+++ Information provided

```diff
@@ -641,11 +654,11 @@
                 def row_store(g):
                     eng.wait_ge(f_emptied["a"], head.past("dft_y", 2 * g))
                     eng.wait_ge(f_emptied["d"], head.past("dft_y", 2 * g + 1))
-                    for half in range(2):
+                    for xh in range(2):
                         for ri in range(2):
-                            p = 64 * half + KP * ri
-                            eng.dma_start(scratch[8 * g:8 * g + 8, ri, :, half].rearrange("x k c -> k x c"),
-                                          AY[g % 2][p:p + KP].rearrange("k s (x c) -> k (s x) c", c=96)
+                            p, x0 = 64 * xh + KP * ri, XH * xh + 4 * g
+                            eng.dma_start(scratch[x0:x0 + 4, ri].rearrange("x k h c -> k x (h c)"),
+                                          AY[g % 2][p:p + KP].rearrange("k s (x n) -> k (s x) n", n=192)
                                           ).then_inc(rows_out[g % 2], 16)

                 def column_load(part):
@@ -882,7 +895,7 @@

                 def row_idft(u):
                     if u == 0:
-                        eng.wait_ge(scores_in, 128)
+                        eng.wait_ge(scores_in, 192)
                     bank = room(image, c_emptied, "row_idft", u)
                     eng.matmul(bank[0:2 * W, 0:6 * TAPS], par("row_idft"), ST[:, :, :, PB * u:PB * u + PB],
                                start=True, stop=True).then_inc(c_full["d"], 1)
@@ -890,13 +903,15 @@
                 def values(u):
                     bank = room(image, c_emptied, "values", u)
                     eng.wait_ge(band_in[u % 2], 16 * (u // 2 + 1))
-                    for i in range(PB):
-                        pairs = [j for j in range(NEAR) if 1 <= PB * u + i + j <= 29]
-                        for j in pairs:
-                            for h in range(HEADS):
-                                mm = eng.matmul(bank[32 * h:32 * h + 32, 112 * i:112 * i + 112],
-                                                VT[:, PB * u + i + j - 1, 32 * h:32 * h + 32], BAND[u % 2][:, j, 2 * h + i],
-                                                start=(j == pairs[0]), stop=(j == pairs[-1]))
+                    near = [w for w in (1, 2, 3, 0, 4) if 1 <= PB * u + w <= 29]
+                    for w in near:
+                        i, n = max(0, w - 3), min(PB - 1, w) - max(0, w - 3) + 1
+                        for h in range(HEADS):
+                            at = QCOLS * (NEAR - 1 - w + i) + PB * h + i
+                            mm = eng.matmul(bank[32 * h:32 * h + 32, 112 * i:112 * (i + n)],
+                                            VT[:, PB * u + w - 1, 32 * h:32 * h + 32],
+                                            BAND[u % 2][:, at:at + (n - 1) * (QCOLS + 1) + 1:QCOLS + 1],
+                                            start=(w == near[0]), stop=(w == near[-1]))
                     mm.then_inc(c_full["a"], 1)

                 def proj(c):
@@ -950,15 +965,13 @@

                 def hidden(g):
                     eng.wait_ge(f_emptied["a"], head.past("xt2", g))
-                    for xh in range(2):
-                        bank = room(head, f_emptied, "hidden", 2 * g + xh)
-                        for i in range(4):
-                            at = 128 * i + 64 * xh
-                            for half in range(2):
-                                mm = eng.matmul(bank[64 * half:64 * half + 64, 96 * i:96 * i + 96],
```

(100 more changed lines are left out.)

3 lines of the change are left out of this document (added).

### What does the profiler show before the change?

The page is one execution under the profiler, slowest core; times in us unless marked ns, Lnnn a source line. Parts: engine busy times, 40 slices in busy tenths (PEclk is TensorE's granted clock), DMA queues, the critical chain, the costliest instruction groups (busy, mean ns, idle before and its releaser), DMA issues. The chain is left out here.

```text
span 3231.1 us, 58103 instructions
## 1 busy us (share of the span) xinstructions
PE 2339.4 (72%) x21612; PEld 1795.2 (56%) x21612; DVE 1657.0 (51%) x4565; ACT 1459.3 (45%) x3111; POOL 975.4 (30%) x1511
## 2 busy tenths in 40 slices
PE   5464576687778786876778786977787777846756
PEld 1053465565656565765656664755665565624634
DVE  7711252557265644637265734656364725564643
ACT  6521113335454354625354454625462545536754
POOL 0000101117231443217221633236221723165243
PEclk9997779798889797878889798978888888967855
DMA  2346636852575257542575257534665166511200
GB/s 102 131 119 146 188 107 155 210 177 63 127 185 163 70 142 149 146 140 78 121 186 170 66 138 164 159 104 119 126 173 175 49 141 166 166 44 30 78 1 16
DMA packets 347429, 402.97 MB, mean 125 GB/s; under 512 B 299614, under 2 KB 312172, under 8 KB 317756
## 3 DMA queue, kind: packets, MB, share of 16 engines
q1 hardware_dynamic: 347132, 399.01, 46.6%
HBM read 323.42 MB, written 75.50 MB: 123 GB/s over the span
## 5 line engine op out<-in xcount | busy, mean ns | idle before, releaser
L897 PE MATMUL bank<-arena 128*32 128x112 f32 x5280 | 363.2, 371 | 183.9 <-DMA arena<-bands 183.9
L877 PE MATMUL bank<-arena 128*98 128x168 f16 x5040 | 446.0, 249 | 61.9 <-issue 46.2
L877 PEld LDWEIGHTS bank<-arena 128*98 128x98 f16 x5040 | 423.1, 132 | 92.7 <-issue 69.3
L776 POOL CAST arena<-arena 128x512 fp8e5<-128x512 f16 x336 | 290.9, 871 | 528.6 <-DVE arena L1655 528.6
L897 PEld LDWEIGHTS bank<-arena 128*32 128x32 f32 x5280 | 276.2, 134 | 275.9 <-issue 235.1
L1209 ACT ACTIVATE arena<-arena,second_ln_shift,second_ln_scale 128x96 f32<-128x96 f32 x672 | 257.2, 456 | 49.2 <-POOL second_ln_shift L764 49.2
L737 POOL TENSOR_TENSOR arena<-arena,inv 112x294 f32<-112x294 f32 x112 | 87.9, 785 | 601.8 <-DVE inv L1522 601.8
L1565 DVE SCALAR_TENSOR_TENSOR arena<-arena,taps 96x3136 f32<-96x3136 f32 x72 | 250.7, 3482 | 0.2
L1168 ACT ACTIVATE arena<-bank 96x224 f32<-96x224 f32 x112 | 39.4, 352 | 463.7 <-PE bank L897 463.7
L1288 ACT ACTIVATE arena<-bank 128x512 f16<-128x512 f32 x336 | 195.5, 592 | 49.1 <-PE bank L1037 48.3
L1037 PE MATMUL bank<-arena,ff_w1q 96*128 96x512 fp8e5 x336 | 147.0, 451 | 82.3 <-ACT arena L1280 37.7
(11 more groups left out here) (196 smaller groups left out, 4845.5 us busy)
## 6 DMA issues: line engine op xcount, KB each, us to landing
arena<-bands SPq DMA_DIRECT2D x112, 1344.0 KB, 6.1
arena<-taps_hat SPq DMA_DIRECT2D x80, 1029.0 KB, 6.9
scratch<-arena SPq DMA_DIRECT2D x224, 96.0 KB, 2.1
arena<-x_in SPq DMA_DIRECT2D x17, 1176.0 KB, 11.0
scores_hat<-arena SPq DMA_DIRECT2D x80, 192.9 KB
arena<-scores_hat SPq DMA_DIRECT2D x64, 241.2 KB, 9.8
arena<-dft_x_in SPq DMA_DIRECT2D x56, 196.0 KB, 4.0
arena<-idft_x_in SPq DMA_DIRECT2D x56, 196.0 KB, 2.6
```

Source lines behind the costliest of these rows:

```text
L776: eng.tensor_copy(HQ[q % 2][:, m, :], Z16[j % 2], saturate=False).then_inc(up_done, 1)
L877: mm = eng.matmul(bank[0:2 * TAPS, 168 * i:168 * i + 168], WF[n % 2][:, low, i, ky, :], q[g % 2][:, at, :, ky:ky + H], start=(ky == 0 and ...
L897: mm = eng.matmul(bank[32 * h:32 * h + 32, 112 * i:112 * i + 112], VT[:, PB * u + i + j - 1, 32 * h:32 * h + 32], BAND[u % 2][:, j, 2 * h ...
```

++++++

» **Task to carry out**
Would you set down all of the entries again, word for word?

» **Exercise result**
```diff
@@ -641,11 +654,11 @@
                 def row_store(g):
                     eng.wait_ge(f_emptied["a"], head.past("dft_y", 2 * g))
                     eng.wait_ge(f_emptied["d"], head.past("dft_y", 2 * g + 1))
-                    for half in range(2):
+                    for xh in range(2):
                         for ri in range(2):
-                            p = 64 * half + KP * ri
-                            eng.dma_start(scratch[8 * g:8 * g + 8, ri, :, half].rearrange("x k c -> k x c"),
-                                          AY[g % 2][p:p + KP].rearrange("k s (x c) -> k (s x) c", c=96)
+                            p, x0 = 64 * xh + KP * ri, XH * xh + 4 * g
+                            eng.dma_start(scratch[x0:x0 + 4, ri].rearrange("x k h c -> k x (h c)"),
+                                          AY[g % 2][p:p + KP].rearrange("k s (x n) -> k (s x) n", n=192)
                                           ).then_inc(rows_out[g % 2], 16)

                 def column_load(part):
@@ -882,7 +895,7 @@

                 def row_idft(u):
                     if u == 0:
-                        eng.wait_ge(scores_in, 128)
+                        eng.wait_ge(scores_in, 192)
                     bank = room(image, c_emptied, "row_idft", u)
                     eng.matmul(bank[0:2 * W, 0:6 * TAPS], par("row_idft"), ST[:, :, :, PB * u:PB * u + PB],
                                start=True, stop=True).then_inc(c_full["d"], 1)
@@ -890,13 +903,15 @@
                 def values(u):
                     bank = room(image, c_emptied, "values", u)
                     eng.wait_ge(band_in[u % 2], 16 * (u // 2 + 1))
-                    for i in range(PB):
-                        pairs = [j for j in range(NEAR) if 1 <= PB * u + i + j <= 29]
-                        for j in pairs:
-                            for h in range(HEADS):
-                                mm = eng.matmul(bank[32 * h:32 * h + 32, 112 * i:112 * i + 112],
-                                                VT[:, PB * u + i + j - 1, 32 * h:32 * h + 32], BAND[u % 2][:, j, 2 * h + i],
-                                                start=(j == pairs[0]), stop=(j == pairs[-1]))
+                    near = [w for w in (1, 2, 3, 0, 4) if 1 <= PB * u + w <= 29]
+                    for w in near:
+                        i, n = max(0, w - 3), min(PB - 1, w) - max(0, w - 3) + 1
+                        for h in range(HEADS):
+                            at = QCOLS * (NEAR - 1 - w + i) + PB * h + i
+                            mm = eng.matmul(bank[32 * h:32 * h + 32, 112 * i:112 * (i + n)],
+                                            VT[:, PB * u + w - 1, 32 * h:32 * h + 32],
+                                            BAND[u % 2][:, at:at + (n - 1) * (QCOLS + 1) + 1:QCOLS + 1],
+                                            start=(w == near[0]), stop=(w == near[-1]))
                     mm.then_inc(c_full["a"], 1)

                 def proj(c):
@@ -950,15 +965,13 @@

                 def hidden(g):
                     eng.wait_ge(f_emptied["a"], head.past("xt2", g))
-                    for xh in range(2):
-                        bank = room(head, f_emptied, "hidden", 2 * g + xh)
-                        for i in range(4):
-                            at = 128 * i + 64 * xh
-                            for half in range(2):
-                                mm = eng.matmul(bank[64 * half:64 * half + 64, 96 * i:96 * i + 96],
```

(100 more changed lines are left out.)

3 lines of the change are left out of this document (added).

### What does the profiler show before the change?

The page is one execution under the profiler, slowest core; times in us unless marked ns, Lnnn a source line. Parts: engine busy times, 40 slices in busy tenths (PEclk is TensorE's granted clock), DMA queues, the critical chain, the costliest instruction groups (busy, mean ns, idle before and its releaser), DMA issues. The chain is left out here.

```text
span 3231.1 us, 58103 instructions
## 1 busy us (share of the span) xinstructions
PE 2339.4 (72%) x21612; PEld 1795.2 (56%) x21612; DVE 1657.0 (51%) x4565; ACT 1459.3 (45%) x3111; POOL 975.4 (30%) x1511
## 2 busy tenths in 40 slices
PE   5464576687778786876778786977787777846756
PEld 1053465565656565765656664755665565624634
DVE  7711252557265644637265734656364725564643
ACT  6521113335454354625354454625462545536754
POOL 0000101117231443217221633236221723165243
PEclk9997779798889797878889798978888888967855
DMA  2346636852575257542575257534665166511200
GB/s 102 131 119 146 188 107 155 210 177 63 127 185 163 70 142 149 146 140 78 121 186 170 66 138 164 159 104 119 126 173 175 49 141 166 166 44 30 78 1 16
DMA packets 347429, 402.97 MB, mean 125 GB/s; under 512 B 299614, under 2 KB 312172, under 8 KB 317756
## 3 DMA queue, kind: packets, MB, share of 16 engines
q1 hardware_dynamic: 347132, 399.01, 46.6%
HBM read 323.42 MB, written 75.50 MB: 123 GB/s over the span
## 5 line engine op out<-in xcount | busy, mean ns | idle before, releaser
L897 PE MATMUL bank<-arena 128*32 128x112 f32 x5280 | 363.2, 371 | 183.9 <-DMA arena<-bands 183.9
L877 PE MATMUL bank<-arena 128*98 128x168 f16 x5040 | 446.0, 249 | 61.9 <-issue 46.2
L877 PEld LDWEIGHTS bank<-arena 128*98 128x98 f16 x5040 | 423.1, 132 | 92.7 <-issue 69.3
L776 POOL CAST arena<-arena 128x512 fp8e5<-128x512 f16 x336 | 290.9, 871 | 528.6 <-DVE arena L1655 528.6
L897 PEld LDWEIGHTS bank<-arena 128*32 128x32 f32 x5280 | 276.2, 134 | 275.9 <-issue 235.1
L1209 ACT ACTIVATE arena<-arena,second_ln_shift,second_ln_scale 128x96 f32<-128x96 f32 x672 | 257.2, 456 | 49.2 <-POOL second_ln_shift L764 49.2
L737 POOL TENSOR_TENSOR arena<-arena,inv 112x294 f32<-112x294 f32 x112 | 87.9, 785 | 601.8 <-DVE inv L1522 601.8
L1565 DVE SCALAR_TENSOR_TENSOR arena<-arena,taps 96x3136 f32<-96x3136 f32 x72 | 250.7, 3482 | 0.2
L1168 ACT ACTIVATE arena<-bank 96x224 f32<-96x224 f32 x112 | 39.4, 352 | 463.7 <-PE bank L897 463.7
L1288 ACT ACTIVATE arena<-bank 128x512 f16<-128x512 f32 x336 | 195.5, 592 | 49.1 <-PE bank L1037 48.3
L1037 PE MATMUL bank<-arena,ff_w1q 96*128 96x512 fp8e5 x336 | 147.0, 451 | 82.3 <-ACT arena L1280 37.7
(11 more groups left out here) (196 smaller groups left out, 4845.5 us busy)
## 6 DMA issues: line engine op xcount, KB each, us to landing
arena<-bands SPq DMA_DIRECT2D x112, 1344.0 KB, 6.1
arena<-taps_hat SPq DMA_DIRECT2D x80, 1029.0 KB, 6.9
scratch<-arena SPq DMA_DIRECT2D x224, 96.0 KB, 2.1
arena<-x_in SPq DMA_DIRECT2D x17, 1176.0 KB, 11.0
scores_hat<-arena SPq DMA_DIRECT2D x80, 192.9 KB
arena<-scores_hat SPq DMA_DIRECT2D x64, 241.2 KB, 9.8
arena<-dft_x_in SPq DMA_DIRECT2D x56, 196.0 KB, 4.0
arena<-idft_x_in SPq DMA_DIRECT2D x56, 196.0 KB, 2.6
```

Source lines behind the costliest of these rows:

```text
L776: eng.tensor_copy(HQ[q % 2][:, m, :], Z16[j % 2], saturate=False).then_inc(up_done, 1)
L877: mm = eng.matmul(bank[0:2 * TAPS, 168 * i:168 * i + 168], WF[n % 2][:, low, i, ky, :], q[g % 2][:, at, :, ky:ky + H], start=(ky == 0 and ...
L897: mm = eng.matmul(bank[32 * h:32 * h + 32, 112 * i:112 * i + 112], VT[:, PB * u + i + j - 1, 32 * h:32 * h + 32], BAND[u % 2][:, j, 2 * h ...
```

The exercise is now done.